Yeah that’s a classic problem, and it's why good tests are such closely guarded secrets: to keep them from becoming training fodder for the next generation of models. Regarding the "model date" vs "benchmark date" - that's an interesting point... I'll definitely look into it!
I don't have any captcha systems in place, but I wonder if it might be worth putting up at least a few nominal roadblocks (such as Anubis [1]) to at least slow down the scrapers.
A few weeks ago I actually added some new, more challenging tests to the GenAI Text-to-Image section of the site (the “angelic forge” and “overcrowded flat earth”) just to keep pace with the latest SOTA models.
In the next few weeks, I’ll be adding some new benchmarks to the Image Editing section as well~~
The Blender previz reskin task [1] could be automated! New test cases could be randomly and procedurally generated (without AI).
Generate a novel previz scene programatically in Blender or some 3D engine, then task the image model with rendering it in a style (or to style transfer to a given image, eg. something novel and unseen from Midjourney). Another test would be to replace stand in mannequins with identities of characters in reference images and make sure the poses and set blocking match.
Throw in a 250 object asset pack and some skeletal meshes that can conform to novel poses, and you've got a fairly robust test framework.
Furthermore, anything that succeeds from the previz rendering task can then be fed into another company's model and given a normal editing task, making it doubly useful for two entirely separate benchmarks. That is, successful previz generations can be reused as image edit test cases - and you a priori know the subject matter without needing to label a bunch of images or run a VLM, so you can create a large set of unseen tests.
You don't need skepticism, because even if you're acting in 100% good faith and building a new model, what's the first thing you're going to do? You're going to go look up as many benchmarks as you can find and see how it does on them. It gives you some easy feedback relative to your peers. The fact that your own model may end up being put up against these exact tests is just icing.
So I don't think there's even a question of whether or not newer models are going to be maximizing for benchmarks - they 100% are. The skepticism would be in how it's done. If something's not being run locally, then there's an endless array of ways to cheat - like dynamically loading certain LoRAs in response to certain queries, with some LoRAs trained precisely to maximize benchmark performance. Basically taking a page out of the car company playbook in response to emissions testing.
But I think maximizing the general model itself to perform well on benchmarks isn't really unethical or cheating at all. All you're really doing there is 'outsourcing' part of your quality control tests. But it simultaneously greatly devalues any benchmark, because that benchmark is now the goal.
I think training image models to pass these very specific tests correctly will be very difficult for any of these companies. How would they even do that?

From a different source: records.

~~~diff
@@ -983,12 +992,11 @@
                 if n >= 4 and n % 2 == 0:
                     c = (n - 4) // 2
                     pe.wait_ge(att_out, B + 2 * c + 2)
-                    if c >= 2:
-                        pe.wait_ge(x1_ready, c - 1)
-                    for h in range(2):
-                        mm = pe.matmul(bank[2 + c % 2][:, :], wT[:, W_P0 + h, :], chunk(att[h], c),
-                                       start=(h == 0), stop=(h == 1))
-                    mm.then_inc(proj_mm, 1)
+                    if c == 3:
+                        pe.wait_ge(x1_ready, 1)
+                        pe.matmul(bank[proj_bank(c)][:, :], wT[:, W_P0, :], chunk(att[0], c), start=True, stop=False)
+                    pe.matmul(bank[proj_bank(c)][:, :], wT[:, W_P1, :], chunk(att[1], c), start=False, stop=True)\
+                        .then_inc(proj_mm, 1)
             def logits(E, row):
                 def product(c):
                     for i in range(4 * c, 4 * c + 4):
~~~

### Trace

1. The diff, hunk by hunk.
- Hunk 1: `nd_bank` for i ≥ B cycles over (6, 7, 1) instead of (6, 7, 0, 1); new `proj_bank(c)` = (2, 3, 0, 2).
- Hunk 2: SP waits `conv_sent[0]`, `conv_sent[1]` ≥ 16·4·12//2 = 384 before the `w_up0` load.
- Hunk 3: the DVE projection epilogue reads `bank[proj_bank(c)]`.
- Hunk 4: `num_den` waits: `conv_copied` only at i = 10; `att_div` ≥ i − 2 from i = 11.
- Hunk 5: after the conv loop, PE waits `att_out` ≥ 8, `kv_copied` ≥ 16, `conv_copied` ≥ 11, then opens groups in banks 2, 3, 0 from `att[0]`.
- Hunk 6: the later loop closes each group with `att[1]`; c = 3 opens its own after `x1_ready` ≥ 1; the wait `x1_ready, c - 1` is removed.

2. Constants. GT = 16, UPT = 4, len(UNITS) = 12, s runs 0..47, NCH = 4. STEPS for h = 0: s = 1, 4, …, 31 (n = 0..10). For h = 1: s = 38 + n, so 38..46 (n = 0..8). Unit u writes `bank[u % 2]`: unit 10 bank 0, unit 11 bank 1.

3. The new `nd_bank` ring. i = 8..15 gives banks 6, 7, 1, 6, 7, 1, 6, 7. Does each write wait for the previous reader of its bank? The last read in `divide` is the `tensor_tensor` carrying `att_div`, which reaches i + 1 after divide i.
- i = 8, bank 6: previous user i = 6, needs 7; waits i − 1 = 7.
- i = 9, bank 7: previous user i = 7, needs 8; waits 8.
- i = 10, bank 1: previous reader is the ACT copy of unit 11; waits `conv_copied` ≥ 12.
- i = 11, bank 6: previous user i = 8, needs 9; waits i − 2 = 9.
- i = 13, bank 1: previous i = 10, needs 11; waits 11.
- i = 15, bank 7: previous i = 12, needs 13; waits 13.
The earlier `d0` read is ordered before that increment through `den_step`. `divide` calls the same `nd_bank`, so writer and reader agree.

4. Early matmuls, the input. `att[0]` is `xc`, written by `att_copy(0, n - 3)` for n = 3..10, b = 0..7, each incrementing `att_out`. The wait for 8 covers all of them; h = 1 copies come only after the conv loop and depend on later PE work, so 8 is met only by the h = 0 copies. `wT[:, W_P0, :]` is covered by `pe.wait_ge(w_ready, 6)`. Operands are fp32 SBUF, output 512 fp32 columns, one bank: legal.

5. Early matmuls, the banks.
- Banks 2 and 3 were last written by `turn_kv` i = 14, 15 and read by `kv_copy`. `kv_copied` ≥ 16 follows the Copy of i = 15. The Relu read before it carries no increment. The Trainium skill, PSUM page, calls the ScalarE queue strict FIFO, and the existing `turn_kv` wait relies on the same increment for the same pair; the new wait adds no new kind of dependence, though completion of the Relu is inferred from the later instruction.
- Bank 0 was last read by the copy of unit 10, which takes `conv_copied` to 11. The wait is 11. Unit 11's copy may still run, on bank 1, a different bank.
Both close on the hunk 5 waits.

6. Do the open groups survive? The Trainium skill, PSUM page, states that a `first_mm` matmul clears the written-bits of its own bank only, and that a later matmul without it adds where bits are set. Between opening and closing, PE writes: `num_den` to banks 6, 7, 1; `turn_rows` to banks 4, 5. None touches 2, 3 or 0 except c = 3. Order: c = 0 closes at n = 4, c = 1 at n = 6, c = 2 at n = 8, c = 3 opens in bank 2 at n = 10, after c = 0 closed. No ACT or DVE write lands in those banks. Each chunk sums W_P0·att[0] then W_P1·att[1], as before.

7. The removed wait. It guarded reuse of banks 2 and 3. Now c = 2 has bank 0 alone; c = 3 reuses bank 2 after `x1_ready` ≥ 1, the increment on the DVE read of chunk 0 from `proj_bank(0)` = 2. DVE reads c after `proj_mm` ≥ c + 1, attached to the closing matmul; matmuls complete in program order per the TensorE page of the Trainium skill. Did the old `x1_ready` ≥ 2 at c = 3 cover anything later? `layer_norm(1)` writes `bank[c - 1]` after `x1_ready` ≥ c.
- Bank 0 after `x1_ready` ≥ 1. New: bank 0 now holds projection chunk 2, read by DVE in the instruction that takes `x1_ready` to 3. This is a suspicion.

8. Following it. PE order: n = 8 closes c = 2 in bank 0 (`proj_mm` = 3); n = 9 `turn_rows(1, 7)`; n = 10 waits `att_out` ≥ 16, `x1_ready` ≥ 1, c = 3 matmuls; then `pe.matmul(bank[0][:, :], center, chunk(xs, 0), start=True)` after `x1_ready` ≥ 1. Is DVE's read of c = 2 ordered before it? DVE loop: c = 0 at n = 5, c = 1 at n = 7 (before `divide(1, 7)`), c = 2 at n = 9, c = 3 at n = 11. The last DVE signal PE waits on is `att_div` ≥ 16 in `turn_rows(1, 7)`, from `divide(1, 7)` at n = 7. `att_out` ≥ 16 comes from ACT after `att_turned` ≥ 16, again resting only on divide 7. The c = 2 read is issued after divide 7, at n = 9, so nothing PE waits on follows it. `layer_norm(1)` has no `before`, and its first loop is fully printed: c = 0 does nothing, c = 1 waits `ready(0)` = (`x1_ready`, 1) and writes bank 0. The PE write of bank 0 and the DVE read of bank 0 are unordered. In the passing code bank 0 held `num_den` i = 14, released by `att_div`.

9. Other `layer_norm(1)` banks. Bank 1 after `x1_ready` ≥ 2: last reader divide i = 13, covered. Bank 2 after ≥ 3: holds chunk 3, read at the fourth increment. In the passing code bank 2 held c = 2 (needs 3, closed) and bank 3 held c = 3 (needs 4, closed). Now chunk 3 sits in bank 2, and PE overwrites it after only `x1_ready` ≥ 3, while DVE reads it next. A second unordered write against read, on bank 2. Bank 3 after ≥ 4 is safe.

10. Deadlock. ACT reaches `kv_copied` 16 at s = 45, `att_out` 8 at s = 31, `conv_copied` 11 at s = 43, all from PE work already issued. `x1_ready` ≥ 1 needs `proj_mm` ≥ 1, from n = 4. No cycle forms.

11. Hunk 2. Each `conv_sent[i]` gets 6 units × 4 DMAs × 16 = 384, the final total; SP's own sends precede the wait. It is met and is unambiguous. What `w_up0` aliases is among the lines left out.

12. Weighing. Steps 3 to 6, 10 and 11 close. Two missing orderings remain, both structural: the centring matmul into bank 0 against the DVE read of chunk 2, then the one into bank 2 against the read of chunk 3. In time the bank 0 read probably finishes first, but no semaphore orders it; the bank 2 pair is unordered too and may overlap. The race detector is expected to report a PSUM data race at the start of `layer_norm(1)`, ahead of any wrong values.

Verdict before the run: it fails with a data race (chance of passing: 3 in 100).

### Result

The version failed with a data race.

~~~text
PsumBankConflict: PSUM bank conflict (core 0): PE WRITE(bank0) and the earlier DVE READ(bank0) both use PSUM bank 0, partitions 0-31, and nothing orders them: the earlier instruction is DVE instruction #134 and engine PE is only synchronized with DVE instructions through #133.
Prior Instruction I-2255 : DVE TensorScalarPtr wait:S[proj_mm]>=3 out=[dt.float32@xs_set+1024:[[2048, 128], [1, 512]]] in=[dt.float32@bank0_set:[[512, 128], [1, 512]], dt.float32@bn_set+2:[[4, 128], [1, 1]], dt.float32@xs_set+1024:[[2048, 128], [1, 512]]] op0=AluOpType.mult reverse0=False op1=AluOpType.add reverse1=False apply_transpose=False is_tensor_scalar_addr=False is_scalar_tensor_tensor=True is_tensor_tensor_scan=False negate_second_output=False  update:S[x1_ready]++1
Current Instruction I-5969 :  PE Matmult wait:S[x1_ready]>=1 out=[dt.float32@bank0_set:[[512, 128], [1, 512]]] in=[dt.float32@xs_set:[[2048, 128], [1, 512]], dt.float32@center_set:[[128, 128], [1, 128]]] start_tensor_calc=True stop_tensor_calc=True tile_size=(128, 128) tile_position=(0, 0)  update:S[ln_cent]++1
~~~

Hire a professional Photoshop artist to manually create the "correct" images and then put the before and after photos into the training data. Or however they've been training these models thus far, i don't know.
And if that still doesn't get you there, hash the image inputs to detect if its one of these test photos and then run your special test-passer algo.
I'm sure there's a way for them to give enough weight if they really cared enough. I don't think they should or would, but they could stuff the training data with thousands of slight variations if they wanted to or manually give them more importance. This might adversely affect everything else, but that's another story.
Well, that was way cooler than the title makes it sound. I would rephrase it to "abstract algorithmic art generator" or something, otherwise it sounds like yet another prompt-to-slop app. Could really use an accompanying readme/blog post/description of the algorithms as well, I'm curious about how it works!
Personally, I would change the article to anonymize the actual plugin that was cracked. The plugin author seems to be a solo dev/musician, actually more a musician than a developer, which might explain the poorly implemented copy protection*. But they're good at crafting sounds, and that's what they're selling. Or trying to sell. Or taking donations for, by the way: https://ko-fi.com/bassbullyvst
* I highly doubt it was deliberate as some others are suggesting.
The language certainly looks nice! Is it open source? I think it makes sense for this kind of tool, since it's inherently "hackery". I mean people who want to write music with code also probably want the ability to understand and modify any part of the stack, it's the nature of the audience.
Thanks! I tried to make it as familiar as possible, inspired by JS. It's not yet open-source, mainly because the source is a bit of a mess, but it will be once I tidy things up. Follow me on GitHub[0] for updates. Also that sounds to me like Tech-House/Electro-House :D Very nice!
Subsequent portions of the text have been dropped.